Following Hollywood Records officially rereleasing the original 1981 Greatest Hits album in 2004 and issuing Greatest Hits II in North America since 19 April 2011 individually, both the 1992 version of Greatest Hits and Classic Queen are out of print, save for a 2014 limited-edition Canadian reissue of the latter.

==Track listing==

| No. | Title | Writer(s) | Length |
|---|---|---|---|
| 1. | "A Kind of Magic" (from A Kind of Magic, 1986) | Roger Taylor | 4:23 |
| 2. | "Bohemian Rhapsody" (from A Night at the Opera, 1975) | Freddie Mercury | 5:59 |
| 3. | "Under Pressure" (unique mix, originally from Hot Space, 1982) | David Bowie, Queen | 4:03 |
| 4. | "Hammer to Fall" (single version of track from The Works, 1984) | Brian May | 3:40 |
| 5. | "Stone Cold Crazy" (from Sheer Heart Attack, 1974) | Queen | 2:15 |
| 6. | "One Year of Love" (from A Kind of Magic, 1986) | John Deacon | 4:28 |
| 7. | "Radio Ga Ga" (from The Works, 1984) | Taylor | 5:48 |
| 8. | "I'm Going Slightly Mad" (from Innuendo, 1991) | Queen (Mercury), Peter Straker (uncredited) | 4:21 |
| 9. | "I Want It All" (single version of track from The Miracle, 1989) | Queen (May) | 4:01 |
| 10. | "Tie Your Mother Down" (single version of track from A Day at the Races, 1976) | May | 3:45 |
| 11. | "The Miracle" (unique edit, from The Miracle, 1989) | Queen (Mercury, Deacon) | 4:24 |
| 12. | "These Are the Days of Our Lives" (from Innuendo, 1991) | Queen (Taylor) | 4:14 |
| 13. | "One Vision" (unique edit, from A Kind of Magic, 1986) | Queen | 4:38 |
| 14. | "Keep Yourself Alive" (from Queen, 1973) | May | 3:45 |
| 15. | "Headlong" (from Innuendo, 1991) | Queen (May) | 4:38 |
| 16. | "Who Wants to Live Forever" (from A Kind of Magic, 1986) | May | 5:15 |
| 17. | "The Show Must Go On" (from Innuendo, 1991) | Queen (May) | 4:31 |
| Total length: |  |  | 75:10 |

==Personnel==
- Freddie Mercury – lead, backing and operatic vocals, synthesiser, piano, organ, sampler, keyboard, handclaps, finger snaps
- Brian May – electric, acoustic and slide guitar, co-lead vocals on "I Want It All", "Keep Yourself Alive" (bridge), and "Who Wants to Live Forever", operatic and backing vocals, synthesizer, sampler, piano, keyboards, programming, drum programming, handclaps, finger snaps, orchestral arrangements (except on "One Year of Love")
- Roger Taylor – acoustic and electronic drums, drum machine, timpani, gong, tambourine, maracas, bar chimes, cowbell, co-lead vocals on "Keep Yourself Alive" (bridge), backing and operatic vocals, synthesiser, vocoder, sampler, keyboards, handclaps, finger snaps
- John Deacon – bass guitar, handclaps, finger snaps, synthesiser, sampler, drum programming (except on "Who Wants to Live Forever")

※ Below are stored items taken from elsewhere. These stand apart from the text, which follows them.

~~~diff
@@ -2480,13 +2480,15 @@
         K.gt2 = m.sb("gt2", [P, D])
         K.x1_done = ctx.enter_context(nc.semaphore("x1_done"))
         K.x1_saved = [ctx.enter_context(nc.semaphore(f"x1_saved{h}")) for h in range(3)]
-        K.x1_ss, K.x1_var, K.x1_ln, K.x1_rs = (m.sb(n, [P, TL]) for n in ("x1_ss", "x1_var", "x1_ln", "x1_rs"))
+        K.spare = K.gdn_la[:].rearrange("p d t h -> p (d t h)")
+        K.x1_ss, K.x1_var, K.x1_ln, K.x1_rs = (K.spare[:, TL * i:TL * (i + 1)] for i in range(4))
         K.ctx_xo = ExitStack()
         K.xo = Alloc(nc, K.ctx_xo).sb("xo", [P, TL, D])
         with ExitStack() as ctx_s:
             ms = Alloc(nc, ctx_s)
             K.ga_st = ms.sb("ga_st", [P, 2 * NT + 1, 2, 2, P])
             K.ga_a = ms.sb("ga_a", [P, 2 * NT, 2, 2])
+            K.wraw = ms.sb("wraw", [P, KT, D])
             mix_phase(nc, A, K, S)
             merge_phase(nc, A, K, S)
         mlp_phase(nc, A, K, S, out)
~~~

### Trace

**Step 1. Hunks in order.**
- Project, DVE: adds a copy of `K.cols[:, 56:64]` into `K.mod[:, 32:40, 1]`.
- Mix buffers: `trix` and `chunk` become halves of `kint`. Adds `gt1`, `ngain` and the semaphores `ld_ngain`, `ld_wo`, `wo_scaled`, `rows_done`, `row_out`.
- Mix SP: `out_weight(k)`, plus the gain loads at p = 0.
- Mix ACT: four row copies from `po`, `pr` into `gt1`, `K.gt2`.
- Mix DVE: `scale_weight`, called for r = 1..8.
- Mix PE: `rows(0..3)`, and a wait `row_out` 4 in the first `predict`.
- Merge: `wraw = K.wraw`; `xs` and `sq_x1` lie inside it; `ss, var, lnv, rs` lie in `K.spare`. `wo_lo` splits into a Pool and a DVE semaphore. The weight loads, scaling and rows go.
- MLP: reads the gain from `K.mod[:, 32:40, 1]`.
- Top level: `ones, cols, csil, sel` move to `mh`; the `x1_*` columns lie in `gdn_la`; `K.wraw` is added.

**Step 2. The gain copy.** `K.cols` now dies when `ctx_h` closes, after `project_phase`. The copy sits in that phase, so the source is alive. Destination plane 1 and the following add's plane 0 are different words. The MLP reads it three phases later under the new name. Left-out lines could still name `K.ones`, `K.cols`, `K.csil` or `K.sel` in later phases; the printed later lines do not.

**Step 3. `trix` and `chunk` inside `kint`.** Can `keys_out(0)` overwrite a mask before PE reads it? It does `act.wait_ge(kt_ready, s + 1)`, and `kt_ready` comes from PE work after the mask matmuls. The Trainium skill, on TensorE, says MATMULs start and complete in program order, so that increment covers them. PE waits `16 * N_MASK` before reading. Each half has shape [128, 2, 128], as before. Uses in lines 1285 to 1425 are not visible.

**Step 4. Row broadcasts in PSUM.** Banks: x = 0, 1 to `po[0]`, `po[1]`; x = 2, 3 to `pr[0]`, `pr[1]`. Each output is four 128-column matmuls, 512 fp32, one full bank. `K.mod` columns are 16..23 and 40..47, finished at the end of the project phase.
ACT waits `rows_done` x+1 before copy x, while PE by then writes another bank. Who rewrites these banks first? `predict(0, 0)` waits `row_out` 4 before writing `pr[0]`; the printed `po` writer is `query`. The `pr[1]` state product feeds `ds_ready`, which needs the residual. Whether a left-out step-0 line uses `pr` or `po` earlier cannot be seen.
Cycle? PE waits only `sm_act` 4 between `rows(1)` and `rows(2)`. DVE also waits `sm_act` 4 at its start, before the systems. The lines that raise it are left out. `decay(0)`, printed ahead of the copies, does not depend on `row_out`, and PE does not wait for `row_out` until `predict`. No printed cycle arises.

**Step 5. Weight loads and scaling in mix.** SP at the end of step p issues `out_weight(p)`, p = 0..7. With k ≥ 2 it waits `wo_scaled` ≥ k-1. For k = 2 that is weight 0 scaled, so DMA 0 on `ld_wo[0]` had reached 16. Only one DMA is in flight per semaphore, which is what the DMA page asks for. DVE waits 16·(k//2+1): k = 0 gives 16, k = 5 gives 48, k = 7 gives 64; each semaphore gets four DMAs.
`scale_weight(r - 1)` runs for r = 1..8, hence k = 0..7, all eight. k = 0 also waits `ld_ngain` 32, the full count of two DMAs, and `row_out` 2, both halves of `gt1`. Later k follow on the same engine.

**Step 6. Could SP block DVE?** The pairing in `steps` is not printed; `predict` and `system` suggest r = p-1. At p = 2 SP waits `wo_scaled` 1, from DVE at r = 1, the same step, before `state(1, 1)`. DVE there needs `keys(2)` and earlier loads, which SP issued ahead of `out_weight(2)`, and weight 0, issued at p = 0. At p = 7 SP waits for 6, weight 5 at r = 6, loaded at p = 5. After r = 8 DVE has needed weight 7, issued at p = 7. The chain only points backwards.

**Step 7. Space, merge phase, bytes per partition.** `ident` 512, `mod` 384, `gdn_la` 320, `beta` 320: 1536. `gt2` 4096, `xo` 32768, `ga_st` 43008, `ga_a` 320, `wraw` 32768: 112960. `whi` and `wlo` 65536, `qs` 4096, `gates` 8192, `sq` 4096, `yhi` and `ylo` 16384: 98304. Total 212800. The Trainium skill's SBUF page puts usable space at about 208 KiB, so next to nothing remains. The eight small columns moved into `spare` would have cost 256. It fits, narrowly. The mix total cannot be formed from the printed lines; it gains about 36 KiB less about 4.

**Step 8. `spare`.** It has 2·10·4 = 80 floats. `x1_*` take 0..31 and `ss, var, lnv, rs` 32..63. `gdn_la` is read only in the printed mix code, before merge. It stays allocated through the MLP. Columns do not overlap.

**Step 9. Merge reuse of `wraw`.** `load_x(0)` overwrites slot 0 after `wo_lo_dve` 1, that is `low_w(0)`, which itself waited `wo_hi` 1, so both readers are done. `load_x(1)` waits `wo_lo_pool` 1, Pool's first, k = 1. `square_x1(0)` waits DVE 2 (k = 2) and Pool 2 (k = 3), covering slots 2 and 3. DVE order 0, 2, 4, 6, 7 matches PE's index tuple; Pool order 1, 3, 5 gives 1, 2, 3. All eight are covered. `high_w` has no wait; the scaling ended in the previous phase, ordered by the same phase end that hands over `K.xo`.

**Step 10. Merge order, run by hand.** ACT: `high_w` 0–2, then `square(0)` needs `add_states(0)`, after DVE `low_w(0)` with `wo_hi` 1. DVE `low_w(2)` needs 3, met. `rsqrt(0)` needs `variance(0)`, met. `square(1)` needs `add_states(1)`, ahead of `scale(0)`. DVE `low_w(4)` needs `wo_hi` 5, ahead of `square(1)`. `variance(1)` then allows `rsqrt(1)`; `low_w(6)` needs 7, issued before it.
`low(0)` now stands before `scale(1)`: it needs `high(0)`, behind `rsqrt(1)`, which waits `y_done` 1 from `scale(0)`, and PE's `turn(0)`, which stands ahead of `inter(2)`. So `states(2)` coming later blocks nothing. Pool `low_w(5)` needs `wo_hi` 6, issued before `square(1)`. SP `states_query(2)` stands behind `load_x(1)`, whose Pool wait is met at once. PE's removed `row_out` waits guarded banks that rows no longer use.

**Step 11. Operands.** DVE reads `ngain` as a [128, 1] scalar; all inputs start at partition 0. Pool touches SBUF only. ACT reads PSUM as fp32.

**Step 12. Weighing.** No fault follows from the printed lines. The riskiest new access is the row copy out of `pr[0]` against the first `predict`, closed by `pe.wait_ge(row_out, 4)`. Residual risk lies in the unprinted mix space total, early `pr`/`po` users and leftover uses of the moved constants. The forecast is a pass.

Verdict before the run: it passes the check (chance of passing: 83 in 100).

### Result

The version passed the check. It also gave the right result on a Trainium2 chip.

===Additional personnel===
- David Bowie – co-lead vocals, synthesiser, handclaps and finger snaps on "Under Pressure"
- Fred Mandel – synthesiser on "Hammer to Fall" and "Radio Ga Ga"
- Steve Gregory – saxophone on "One Year of Love"
- Lynton Naiff – string arrangements on "One Year of Love"
- David Richards – keyboards, percussion and programming on "These Are The Days of Our Lives"
- Michael Kamen – orchestral arrangements and conducting on "Who Wants to Live Forever"
- National Philharmonic Orchestra – strings, brass and percussion on "Who Wants to Live Forever"

==Charts==

=== Weekly charts ===

Weekly chart performance for Classic Queen
| Chart (1992) | Peak position |
|---|---|
| US Billboard 200 | 4 |

=== Year-end charts ===

1992 year-end chart performance for Classic Queen
| Chart (1992) | Position |
|---|---|
| Canada Top Albums/CDs (RPM) | 1 |
| US Billboard 200 | 34 |

2002 year-end chart performance for Classic Queen
| Chart (2002) | Position |
|---|---|
| Canadian Metal Albums (Nielsen SoundScan) | 64 |

== Certifications ==

Certifications for Classic Queen
| Region | Certification | Certified units/sales |
| Canada (Music Canada) | 5× Platinum | 500,000^{^} |
| United States (RIAA) | 3× Platinum | 3,000,000^{^} |
^{^} Shipments figures based on certification alone.